Speculating and Hedging: Two Sides Of Your Coin

Market speculators may be the most reviled contributors to the agricultural economy, but they play an important role in commodities trading and have increasing power to impact the markets.

sideways markets
sideways markets
(Stock photo)

The following guest article is by Joe Lardy, CHS Hedging Research Analyst.

Some producers and consumers consider market speculators as middlemen who offer little value while reaping plenty of monetary rewards. However, speculators add significant liquidity to the marketplace which allows producers and companies to hedge against weather, yields and dramatic price changes. Sure, they earn a profit if they do their jobs well. But they also assume great risks to maintain greater stability for producers and consumers.

With the help of technology to manage complex algorithms, the art of speculation –making high-risk investments in hopes of getting a huge return— has become much more individualized and more specialized. Speculators are laser focused on market price changes in stocks, property, or other ventures to make a profit. Like all modern-day speculators, those specializing in agricultural commodities make their buying and selling decisions based on the price at which they believe a commodity will be trading at some point in the future, whether that means tomorrow or a year from now.

If speculators know one thing for certain, it’s that the futures market is guaranteed to fluctuate. And they also know that with those fluctuations comes the opportunity for greater profit. Risk-takers by nature, speculators have the ability to act faster during times of great fluctuation in order to maximize their payout.

Speculators typically take the form of hedge funds, investment funds, or commodity trading advisors (CTAs) that manage the assets. Almost every commodity-trading fund utilizes an algorithmic trading system, also known as a black box.

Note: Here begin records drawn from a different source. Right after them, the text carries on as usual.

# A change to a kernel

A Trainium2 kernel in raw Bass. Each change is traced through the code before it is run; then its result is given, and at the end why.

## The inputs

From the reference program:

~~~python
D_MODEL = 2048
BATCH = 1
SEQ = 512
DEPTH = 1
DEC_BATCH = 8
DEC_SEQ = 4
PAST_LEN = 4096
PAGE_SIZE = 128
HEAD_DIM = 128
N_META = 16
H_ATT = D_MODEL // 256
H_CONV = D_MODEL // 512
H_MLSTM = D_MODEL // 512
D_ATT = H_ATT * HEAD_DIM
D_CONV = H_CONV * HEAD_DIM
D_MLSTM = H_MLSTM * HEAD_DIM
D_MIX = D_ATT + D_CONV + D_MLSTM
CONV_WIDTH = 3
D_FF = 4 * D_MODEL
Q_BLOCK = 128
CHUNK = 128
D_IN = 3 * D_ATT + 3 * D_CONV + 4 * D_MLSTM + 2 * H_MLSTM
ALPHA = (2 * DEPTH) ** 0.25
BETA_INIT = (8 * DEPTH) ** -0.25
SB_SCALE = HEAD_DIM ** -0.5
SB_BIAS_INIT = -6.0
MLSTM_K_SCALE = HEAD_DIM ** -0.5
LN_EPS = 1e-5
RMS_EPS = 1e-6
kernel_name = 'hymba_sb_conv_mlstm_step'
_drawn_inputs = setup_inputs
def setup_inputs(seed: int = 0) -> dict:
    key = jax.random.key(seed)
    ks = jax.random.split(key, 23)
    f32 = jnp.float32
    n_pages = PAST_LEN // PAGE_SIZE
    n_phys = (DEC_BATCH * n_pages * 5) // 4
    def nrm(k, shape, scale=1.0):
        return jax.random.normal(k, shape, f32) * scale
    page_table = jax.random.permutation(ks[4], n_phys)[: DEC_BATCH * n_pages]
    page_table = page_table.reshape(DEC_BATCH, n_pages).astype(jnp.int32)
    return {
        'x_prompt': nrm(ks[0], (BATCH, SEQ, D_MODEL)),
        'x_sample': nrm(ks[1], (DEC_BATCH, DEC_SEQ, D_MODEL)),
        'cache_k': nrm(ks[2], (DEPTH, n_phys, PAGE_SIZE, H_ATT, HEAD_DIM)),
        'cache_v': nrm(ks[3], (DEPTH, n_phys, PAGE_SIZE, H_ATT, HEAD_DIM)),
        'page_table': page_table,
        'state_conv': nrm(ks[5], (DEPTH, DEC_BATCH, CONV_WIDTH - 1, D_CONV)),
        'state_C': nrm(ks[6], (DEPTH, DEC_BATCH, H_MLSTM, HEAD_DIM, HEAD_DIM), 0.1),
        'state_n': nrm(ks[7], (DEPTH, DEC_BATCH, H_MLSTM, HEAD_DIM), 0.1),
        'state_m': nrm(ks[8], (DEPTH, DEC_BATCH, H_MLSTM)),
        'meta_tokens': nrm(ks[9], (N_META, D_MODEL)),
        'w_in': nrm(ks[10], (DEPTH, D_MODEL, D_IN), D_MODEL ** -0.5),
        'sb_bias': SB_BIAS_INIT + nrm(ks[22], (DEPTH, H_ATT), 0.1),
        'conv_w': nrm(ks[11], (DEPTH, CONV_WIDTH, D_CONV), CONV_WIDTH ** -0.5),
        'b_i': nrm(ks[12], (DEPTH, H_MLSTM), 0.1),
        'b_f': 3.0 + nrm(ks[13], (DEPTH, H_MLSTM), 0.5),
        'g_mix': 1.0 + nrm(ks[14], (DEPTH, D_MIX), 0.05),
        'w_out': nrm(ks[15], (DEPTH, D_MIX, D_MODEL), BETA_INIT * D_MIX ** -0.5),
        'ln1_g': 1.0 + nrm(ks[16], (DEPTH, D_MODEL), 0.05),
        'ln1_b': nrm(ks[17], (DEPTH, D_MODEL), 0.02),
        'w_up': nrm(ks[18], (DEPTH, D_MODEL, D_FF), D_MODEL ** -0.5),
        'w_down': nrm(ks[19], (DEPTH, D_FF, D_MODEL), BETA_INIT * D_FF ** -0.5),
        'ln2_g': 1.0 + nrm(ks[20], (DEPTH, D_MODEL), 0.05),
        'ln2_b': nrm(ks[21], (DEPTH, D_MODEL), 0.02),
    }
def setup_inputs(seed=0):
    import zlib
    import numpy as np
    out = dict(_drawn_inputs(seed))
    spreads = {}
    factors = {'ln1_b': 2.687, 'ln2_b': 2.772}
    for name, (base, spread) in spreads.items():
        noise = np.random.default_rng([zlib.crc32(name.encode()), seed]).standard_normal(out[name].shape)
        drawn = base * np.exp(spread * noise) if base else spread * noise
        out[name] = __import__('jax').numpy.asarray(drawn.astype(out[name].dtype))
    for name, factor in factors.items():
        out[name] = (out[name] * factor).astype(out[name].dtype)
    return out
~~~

The black box is a computer-driven model that can analyze enormous amounts of data and make millions of complex calculations in a split second. A black box hedge fund is preprogrammed to identify and exploit any perceived weakness in the market. It can place thousands of orders per second if programmed to do so. It is also important to note that most funds do not consider fundamentals such as weather, crop conditions, and planting dates like those connected to the physical world of commodities.

So you’re probably asking yourself how a speculative fund’s computer program that buys or sells corn impacts you. The fact that these funds have significant influence on the futures markets, and that influence continues to grow at an expedited rate, means they will control more and more assets, and have an even greater influence on the futures markets.

According to investment bank Barclays, the total assets under management in commodities funds grew to $220 billion in 2016. As represented in the chart, the number of futures contracts held by the funds impacts the price of corn. When the funds make big corn buying or selling moves, as indicated by the blue line in the chart, there is a corresponding change in corn price, shown in red. If you see the funds on a sustained buying pattern, it is a pretty sure bet that price is going to rise.